[Records from a data collection]

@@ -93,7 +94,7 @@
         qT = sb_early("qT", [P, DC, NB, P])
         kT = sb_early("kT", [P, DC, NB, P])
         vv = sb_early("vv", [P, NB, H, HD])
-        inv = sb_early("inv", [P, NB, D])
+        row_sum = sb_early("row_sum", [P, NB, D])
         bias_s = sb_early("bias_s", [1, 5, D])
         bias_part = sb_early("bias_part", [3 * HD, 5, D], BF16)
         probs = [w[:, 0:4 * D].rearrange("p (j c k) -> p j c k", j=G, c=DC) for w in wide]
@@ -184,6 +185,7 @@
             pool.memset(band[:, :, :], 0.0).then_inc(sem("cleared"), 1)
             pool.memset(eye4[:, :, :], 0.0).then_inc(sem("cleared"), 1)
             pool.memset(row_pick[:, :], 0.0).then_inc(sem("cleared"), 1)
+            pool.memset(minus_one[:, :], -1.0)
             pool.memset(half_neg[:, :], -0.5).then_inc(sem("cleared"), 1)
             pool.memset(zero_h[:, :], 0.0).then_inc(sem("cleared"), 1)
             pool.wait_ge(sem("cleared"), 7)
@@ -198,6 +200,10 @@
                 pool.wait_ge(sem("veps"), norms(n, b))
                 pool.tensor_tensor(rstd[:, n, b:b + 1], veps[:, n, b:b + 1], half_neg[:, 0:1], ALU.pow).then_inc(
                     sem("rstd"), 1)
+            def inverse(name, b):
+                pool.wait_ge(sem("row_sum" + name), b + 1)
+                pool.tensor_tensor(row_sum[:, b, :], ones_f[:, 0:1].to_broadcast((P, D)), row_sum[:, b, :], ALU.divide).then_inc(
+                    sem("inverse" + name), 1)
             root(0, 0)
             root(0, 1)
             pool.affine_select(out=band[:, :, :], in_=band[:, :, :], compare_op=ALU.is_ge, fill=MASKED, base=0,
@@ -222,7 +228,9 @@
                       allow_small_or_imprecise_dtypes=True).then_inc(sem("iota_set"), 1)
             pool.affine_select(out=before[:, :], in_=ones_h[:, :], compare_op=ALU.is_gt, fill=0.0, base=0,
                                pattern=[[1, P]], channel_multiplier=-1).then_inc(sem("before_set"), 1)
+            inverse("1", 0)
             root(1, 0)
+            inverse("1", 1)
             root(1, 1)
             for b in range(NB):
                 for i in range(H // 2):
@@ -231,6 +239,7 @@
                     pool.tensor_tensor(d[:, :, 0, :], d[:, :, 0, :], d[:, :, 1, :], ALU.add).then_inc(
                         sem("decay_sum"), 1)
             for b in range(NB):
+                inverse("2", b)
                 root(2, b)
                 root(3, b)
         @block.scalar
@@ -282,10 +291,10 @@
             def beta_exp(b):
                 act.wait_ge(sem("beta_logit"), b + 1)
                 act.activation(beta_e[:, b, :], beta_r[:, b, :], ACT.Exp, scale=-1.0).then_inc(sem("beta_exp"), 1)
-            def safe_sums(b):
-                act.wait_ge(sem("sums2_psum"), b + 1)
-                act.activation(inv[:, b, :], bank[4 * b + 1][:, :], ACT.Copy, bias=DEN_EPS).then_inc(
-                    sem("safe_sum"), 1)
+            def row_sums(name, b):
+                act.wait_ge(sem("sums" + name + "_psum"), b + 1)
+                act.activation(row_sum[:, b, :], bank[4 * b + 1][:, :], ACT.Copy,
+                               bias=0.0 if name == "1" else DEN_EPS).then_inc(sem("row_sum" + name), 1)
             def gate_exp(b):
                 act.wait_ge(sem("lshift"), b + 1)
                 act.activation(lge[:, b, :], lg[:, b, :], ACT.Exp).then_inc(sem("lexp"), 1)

Task requirements:
Reproduce exactly, please, only the lines from the start of the data above to the line that contains "-184,6 +185,7 @@", with both ends kept.

Output for this exercise:
@@ -93,7 +94,7 @@
         qT = sb_early("qT", [P, DC, NB, P])
         kT = sb_early("kT", [P, DC, NB, P])
         vv = sb_early("vv", [P, NB, H, HD])
-        inv = sb_early("inv", [P, NB, D])
+        row_sum = sb_early("row_sum", [P, NB, D])
         bias_s = sb_early("bias_s", [1, 5, D])
         bias_part = sb_early("bias_part", [3 * HD, 5, D], BF16)
         probs = [w[:, 0:4 * D].rearrange("p (j c k) -> p j c k", j=G, c=DC) for w in wide]
@@ -184,6 +185,7 @@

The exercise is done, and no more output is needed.